Pikoli is an active branch member of the ANC. As member of the advisory council of the Council for the Advancement of the South African Constitution, Pikoli was instrumental when it joined the Centre for Applied Legal Studies in litigation against the government.
The two bodies took it to the Constitutional Court last year challenging the constitutionality, validity and legality of President Jacob Zuma’s decision to request Chief Justice Sandile Ngcobo to continue to perform active service for a further period of five years.
They won the case against government, arguing that Zuma’s decision would infringe on the principle of the separation of powers, the rule of law and the independence of the judiciary.
A history of ruffling official feathers
Vusumzi Pikoli (54) grew up in Port Elizabeth and joined the ANC while he was still in high school. “Like most of my friends, we were guerrillas by night and students by day,” he said.
Pikoli went to school in Mtatha and obtained his master’s degree in law from the University of Zimbabwe. He went into exile to receive military training as an Umkhonto weSizwe soldier in Angola in 1980 and also worked for the ANC’s legal and constitutional department in exile.

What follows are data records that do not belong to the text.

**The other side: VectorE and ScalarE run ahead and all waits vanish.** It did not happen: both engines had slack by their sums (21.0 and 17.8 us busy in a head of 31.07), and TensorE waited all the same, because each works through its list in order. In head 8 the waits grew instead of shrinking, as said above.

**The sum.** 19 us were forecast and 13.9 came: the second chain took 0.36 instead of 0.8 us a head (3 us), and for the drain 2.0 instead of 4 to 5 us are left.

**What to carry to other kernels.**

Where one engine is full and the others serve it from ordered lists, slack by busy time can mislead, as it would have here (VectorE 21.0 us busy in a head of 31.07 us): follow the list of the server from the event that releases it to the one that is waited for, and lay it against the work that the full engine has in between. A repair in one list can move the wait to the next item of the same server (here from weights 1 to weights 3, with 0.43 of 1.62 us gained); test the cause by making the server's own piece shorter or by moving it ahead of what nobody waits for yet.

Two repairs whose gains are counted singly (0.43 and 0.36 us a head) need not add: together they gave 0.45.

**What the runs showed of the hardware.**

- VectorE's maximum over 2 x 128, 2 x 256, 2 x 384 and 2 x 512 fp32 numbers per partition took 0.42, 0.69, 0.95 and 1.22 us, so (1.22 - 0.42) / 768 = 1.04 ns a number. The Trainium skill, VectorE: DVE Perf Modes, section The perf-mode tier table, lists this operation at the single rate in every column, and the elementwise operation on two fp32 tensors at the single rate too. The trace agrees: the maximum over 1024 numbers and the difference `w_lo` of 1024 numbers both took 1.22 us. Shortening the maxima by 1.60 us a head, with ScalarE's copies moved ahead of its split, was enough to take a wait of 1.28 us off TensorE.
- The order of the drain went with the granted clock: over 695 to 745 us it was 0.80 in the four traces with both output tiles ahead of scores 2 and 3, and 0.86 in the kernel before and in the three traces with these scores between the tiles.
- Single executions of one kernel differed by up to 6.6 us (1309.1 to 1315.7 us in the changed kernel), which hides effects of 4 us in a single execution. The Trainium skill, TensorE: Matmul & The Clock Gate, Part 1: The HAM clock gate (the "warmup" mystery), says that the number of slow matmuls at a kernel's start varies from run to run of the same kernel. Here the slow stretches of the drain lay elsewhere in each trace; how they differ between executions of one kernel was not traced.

Pikoli returned to South Africa in 1990 and was in private practice until 1994, when he was appointed as special adviser to then-justice minister Dullah Omar. In 1997 he became deputy director general in the department of justice and constitutional development and two years later was promoted to the post of director general.
In February 2005 he was appointed as national director of public prosecutions at the NPA. He was at its helm during the country’s most politically dramatic period: when criminal charges were instigated against the then South Africa police commissioner, Jackie Selebi and the ANC’s president, Jacob Zuma.

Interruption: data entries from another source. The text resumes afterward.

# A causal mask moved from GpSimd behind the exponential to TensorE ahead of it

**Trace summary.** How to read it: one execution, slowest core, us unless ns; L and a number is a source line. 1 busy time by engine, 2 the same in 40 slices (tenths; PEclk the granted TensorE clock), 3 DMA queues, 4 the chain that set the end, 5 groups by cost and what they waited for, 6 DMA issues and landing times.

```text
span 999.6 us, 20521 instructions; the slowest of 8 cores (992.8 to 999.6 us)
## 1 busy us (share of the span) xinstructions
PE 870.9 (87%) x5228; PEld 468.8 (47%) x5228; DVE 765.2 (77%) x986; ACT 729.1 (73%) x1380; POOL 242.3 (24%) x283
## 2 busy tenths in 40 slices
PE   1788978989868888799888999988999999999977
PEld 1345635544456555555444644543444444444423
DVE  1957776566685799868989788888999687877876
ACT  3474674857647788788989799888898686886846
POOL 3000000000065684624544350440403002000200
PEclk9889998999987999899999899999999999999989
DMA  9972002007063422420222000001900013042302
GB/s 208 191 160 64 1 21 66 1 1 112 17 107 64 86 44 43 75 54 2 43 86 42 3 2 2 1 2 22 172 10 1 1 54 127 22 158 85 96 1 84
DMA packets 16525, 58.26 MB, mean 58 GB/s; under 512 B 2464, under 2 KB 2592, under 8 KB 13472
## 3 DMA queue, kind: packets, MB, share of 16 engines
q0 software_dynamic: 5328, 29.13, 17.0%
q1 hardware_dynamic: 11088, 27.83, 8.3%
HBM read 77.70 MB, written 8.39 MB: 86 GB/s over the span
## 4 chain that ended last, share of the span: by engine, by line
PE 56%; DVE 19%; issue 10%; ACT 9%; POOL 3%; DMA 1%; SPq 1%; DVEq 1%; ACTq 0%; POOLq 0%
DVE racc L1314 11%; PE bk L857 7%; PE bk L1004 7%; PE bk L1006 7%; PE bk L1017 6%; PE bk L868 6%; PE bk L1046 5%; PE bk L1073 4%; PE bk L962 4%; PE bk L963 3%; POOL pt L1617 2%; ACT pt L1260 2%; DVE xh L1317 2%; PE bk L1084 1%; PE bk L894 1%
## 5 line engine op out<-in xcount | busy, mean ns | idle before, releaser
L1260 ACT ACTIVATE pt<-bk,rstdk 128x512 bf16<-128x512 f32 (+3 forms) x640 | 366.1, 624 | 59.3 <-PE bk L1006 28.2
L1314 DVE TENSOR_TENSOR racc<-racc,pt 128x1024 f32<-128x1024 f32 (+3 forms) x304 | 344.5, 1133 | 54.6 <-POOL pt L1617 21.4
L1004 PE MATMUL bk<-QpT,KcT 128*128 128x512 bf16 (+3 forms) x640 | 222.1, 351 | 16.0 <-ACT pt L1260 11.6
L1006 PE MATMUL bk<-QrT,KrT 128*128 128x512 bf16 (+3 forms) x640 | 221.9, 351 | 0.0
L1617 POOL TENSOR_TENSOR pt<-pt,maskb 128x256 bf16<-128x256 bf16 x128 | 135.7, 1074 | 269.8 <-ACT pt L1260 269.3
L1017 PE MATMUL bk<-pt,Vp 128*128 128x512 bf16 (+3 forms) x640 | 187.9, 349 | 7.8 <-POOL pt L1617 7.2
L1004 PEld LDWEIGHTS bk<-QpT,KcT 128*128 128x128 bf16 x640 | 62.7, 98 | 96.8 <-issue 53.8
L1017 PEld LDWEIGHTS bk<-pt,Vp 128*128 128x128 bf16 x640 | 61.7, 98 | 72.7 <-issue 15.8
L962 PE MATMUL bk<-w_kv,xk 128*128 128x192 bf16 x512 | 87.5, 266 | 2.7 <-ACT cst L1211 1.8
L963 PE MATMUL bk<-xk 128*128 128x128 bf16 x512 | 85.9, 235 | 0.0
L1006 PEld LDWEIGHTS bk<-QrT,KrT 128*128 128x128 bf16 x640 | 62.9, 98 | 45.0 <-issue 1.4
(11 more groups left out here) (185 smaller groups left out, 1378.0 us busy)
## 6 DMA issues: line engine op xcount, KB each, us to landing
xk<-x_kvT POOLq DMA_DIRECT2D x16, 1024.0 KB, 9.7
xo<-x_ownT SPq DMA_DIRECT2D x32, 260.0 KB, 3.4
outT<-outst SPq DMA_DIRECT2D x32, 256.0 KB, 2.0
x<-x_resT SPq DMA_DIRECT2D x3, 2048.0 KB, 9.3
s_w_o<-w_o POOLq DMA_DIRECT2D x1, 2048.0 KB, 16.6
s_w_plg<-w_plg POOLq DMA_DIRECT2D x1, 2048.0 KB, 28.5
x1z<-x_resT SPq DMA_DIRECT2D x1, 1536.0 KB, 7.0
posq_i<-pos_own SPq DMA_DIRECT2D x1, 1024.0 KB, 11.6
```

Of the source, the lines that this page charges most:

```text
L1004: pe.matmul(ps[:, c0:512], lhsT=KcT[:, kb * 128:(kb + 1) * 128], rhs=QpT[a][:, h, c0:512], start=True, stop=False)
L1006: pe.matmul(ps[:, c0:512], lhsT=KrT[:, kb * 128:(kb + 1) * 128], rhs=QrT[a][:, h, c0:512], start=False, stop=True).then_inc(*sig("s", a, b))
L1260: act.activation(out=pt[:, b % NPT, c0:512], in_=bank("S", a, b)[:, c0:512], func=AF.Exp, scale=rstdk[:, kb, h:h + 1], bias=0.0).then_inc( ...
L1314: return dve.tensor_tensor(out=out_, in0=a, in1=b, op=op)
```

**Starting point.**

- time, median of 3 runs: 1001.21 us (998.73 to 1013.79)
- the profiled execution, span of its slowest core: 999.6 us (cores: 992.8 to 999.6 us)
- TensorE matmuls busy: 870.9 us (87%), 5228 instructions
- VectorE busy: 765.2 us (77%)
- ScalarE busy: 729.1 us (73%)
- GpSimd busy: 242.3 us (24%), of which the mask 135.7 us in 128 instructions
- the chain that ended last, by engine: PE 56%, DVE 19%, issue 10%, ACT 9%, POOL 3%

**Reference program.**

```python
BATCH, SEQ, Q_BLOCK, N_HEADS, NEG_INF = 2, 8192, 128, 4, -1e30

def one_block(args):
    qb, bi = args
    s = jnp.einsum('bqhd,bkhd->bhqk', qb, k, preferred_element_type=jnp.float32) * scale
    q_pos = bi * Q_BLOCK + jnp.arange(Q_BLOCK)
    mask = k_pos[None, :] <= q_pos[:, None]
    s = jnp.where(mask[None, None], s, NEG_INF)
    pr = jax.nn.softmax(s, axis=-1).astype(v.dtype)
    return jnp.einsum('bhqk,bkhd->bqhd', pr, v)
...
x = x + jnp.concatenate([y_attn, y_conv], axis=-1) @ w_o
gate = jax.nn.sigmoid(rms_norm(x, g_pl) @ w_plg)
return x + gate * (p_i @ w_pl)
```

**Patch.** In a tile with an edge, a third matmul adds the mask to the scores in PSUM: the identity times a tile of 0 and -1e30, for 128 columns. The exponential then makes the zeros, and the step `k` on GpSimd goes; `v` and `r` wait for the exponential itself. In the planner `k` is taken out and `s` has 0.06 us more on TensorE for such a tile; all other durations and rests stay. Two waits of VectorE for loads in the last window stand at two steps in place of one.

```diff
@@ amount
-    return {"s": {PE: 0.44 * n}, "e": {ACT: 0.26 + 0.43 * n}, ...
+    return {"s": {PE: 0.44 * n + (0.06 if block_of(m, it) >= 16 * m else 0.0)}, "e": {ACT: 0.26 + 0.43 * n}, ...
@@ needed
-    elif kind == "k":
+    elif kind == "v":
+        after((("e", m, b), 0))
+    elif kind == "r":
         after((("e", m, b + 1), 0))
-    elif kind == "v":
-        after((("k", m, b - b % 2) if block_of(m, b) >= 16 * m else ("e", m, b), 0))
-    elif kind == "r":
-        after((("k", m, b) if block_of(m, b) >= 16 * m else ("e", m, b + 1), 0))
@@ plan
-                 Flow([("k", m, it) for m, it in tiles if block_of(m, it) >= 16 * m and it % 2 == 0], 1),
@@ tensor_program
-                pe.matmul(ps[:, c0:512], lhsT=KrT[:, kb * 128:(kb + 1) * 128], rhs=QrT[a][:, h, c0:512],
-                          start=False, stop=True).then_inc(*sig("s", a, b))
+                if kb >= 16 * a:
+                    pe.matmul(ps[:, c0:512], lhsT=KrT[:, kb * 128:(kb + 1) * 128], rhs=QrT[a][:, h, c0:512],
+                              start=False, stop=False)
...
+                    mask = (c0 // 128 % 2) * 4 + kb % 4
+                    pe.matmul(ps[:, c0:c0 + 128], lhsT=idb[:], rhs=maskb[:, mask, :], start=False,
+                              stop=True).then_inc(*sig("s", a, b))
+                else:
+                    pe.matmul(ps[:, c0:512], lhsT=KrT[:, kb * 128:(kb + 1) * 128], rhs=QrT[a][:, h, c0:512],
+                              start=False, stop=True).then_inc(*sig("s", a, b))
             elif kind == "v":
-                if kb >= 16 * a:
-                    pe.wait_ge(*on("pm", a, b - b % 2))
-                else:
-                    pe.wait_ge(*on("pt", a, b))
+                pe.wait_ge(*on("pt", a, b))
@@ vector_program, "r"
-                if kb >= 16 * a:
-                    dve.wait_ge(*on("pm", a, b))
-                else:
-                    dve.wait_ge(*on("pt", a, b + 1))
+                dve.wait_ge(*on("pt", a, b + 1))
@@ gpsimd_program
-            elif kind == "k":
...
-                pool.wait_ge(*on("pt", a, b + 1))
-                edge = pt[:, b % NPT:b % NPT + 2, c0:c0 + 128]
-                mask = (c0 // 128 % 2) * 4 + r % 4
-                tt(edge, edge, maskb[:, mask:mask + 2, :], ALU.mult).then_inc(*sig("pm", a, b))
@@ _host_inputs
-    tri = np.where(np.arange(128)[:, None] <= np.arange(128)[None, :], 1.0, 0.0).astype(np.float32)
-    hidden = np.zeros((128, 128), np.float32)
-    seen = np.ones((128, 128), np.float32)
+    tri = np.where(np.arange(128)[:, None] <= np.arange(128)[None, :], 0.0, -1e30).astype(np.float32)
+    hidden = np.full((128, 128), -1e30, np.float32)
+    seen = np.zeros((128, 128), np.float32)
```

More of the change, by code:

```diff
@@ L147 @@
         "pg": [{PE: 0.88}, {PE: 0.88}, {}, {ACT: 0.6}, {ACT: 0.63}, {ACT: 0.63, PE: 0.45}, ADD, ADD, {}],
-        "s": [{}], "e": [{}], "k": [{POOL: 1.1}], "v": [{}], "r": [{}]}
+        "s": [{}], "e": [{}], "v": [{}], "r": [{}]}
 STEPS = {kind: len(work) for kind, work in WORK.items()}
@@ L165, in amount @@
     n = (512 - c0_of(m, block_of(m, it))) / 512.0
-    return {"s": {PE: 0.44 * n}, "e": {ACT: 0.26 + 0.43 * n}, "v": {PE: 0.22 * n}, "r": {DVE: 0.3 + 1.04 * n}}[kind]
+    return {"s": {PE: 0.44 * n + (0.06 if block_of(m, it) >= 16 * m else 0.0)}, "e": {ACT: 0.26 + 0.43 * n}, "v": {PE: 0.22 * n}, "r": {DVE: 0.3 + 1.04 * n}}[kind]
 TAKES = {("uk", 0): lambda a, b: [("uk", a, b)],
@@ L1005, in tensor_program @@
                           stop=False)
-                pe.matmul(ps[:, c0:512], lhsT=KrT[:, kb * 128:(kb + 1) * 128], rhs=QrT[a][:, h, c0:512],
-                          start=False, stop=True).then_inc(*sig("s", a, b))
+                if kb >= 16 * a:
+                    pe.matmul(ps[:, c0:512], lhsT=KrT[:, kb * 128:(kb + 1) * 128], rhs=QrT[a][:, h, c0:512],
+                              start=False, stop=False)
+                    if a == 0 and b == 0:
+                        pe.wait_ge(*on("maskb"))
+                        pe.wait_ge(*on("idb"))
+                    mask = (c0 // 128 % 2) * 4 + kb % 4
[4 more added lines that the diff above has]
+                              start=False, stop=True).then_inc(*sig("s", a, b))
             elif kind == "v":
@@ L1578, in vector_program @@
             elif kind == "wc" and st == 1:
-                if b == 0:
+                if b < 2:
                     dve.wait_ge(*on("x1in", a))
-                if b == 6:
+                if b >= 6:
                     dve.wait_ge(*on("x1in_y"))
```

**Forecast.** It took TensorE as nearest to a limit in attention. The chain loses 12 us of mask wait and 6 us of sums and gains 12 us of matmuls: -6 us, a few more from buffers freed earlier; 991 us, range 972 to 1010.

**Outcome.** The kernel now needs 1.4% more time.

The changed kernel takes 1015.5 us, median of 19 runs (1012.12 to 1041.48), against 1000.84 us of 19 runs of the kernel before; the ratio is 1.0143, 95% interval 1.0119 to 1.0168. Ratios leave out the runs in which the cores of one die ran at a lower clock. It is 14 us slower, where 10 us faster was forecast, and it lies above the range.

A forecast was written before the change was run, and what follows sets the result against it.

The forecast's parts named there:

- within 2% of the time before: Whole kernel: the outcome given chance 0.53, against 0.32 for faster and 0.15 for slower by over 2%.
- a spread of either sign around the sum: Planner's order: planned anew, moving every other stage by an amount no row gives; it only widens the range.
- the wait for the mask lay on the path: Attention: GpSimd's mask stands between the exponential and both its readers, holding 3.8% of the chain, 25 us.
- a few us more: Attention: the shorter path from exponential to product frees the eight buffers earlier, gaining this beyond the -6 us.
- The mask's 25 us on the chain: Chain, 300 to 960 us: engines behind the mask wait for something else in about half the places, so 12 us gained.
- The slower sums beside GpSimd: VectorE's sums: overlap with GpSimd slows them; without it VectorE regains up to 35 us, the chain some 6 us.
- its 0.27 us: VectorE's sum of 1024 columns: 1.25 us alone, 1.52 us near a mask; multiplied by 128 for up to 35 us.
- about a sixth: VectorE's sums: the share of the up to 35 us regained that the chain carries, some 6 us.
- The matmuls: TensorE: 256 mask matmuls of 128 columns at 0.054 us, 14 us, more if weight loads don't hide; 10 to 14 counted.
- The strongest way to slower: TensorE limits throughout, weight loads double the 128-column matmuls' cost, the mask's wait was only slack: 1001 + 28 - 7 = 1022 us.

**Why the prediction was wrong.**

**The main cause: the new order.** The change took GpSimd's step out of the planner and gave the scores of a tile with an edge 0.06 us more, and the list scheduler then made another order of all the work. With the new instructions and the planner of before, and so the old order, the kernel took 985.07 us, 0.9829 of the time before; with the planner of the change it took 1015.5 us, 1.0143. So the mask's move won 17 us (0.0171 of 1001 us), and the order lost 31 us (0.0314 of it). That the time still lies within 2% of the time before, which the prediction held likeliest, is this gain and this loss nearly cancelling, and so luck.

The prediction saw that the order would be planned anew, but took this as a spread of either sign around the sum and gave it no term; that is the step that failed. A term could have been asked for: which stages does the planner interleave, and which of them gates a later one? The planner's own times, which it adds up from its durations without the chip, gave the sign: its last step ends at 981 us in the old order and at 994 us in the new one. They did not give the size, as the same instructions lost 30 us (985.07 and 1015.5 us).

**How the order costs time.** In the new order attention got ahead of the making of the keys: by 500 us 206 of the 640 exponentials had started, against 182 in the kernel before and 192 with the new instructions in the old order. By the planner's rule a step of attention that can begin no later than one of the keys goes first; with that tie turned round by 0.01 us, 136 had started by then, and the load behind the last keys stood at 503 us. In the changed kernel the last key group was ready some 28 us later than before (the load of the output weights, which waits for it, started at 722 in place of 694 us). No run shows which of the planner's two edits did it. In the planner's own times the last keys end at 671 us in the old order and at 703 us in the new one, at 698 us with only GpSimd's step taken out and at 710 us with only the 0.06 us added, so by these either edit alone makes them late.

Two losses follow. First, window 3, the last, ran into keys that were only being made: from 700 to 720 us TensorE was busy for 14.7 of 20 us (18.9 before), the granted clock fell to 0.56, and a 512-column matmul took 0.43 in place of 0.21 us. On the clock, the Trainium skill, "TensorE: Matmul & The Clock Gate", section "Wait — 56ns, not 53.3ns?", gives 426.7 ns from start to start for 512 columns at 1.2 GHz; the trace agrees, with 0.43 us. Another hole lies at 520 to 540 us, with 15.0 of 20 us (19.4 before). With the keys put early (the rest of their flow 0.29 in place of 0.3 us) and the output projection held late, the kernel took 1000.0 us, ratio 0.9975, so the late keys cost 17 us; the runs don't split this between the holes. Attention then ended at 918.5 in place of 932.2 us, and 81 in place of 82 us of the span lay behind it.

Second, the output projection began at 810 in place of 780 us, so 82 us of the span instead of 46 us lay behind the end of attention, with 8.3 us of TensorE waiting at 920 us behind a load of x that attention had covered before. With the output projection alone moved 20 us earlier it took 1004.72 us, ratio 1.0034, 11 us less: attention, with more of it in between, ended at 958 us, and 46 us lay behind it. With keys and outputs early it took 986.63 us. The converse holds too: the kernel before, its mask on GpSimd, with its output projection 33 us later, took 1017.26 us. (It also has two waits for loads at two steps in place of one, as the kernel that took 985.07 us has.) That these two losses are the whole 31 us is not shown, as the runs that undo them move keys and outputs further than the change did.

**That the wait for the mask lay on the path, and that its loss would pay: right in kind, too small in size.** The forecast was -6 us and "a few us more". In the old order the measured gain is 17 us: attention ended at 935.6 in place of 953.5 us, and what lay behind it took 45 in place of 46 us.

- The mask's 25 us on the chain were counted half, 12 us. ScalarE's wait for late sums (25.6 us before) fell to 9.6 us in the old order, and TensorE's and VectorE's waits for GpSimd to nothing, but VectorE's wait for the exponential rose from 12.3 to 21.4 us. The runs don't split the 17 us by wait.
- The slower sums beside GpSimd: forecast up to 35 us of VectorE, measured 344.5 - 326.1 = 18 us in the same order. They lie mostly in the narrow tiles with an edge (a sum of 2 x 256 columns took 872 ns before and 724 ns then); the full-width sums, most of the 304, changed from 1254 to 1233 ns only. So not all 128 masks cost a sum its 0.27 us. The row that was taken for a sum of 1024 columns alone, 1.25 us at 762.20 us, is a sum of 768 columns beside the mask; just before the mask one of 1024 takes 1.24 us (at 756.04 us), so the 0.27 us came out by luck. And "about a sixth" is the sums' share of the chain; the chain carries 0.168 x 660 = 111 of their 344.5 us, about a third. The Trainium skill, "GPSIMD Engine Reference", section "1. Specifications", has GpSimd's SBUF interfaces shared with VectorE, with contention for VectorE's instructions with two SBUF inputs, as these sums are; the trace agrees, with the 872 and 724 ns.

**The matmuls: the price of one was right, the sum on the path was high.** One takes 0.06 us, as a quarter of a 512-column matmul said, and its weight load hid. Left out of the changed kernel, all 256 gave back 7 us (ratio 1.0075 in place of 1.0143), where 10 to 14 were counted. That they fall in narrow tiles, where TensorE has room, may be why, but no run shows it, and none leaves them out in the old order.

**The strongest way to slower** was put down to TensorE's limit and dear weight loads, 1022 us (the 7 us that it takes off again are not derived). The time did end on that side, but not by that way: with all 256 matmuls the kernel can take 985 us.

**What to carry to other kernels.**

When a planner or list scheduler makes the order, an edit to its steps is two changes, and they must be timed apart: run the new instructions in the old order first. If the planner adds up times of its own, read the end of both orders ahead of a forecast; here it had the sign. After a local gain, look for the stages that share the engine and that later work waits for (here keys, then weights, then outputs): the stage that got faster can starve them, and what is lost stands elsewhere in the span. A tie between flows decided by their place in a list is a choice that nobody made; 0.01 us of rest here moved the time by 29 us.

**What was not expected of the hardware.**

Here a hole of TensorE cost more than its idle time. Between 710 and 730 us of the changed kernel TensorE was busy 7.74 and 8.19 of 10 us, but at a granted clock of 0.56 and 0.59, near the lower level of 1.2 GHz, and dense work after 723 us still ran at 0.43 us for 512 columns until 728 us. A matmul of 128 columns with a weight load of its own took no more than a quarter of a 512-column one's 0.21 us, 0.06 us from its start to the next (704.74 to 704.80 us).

Then-president Thabo Mbeki suspended him – Selebi was a close ally and friend of Mbeki. Pikoli was subsequently fired by then-president Kgalema Motlanthe, who was a Zuma ally.
Political interference
He ultimately lost his job because he refused to allow political interference with the work of the NPA. It was after his refusal to grant Mbeki a requested two-week period before issuing a warrant of arrest for Selebi that the then-president suspended him, hoping it would help him to beat the odds at Polokwane.
He was suspended weeks before the ANC’s Polokwane conference while Mbeki was fighting for his political life. At the time Zuma was still facing corruption charges, which were also dealt with by Pikoli’s office.
The subsequent Ginwala commission, which was set up to determine Pikoli’s fitness to head the NPA, found him “a person of unimpeachable integrity and a fit and proper person to hold office”. Yet Motlanthe sacked him in what was seen as the government’s insistence to punish insubordination to the ANC.
Menzi Simelane, the man instrumental in Pikoli’s sacking, replaced him as the new head of the NPA in 2008.
At the Ginwala commission Simelane’s conduct was found to be “highly irregular and left much to be desired”. It was Simelane who drafted the letter that contained an unconstitutional instruction to Pikoli not to arrest Selebi. Pikoli disobeyed the instruction, precipitating the crisis that led to his suspension and firing.
Pikoli contested his dismissal and on August 11 2009 was granted an interim interdict by the high court in Pretoria that prevented Zuma from appointing a successor to the position.
On November 21 that year the government reached an out-of-court settlement with Pikoli to stop his legal bid for reinstatement. Part of the settlement was that Pikoli would be employed by government, but he declined.
Pikoli was head-hunted by SizweNtsalubaGobodo 18 months ago but was asked to resign in February.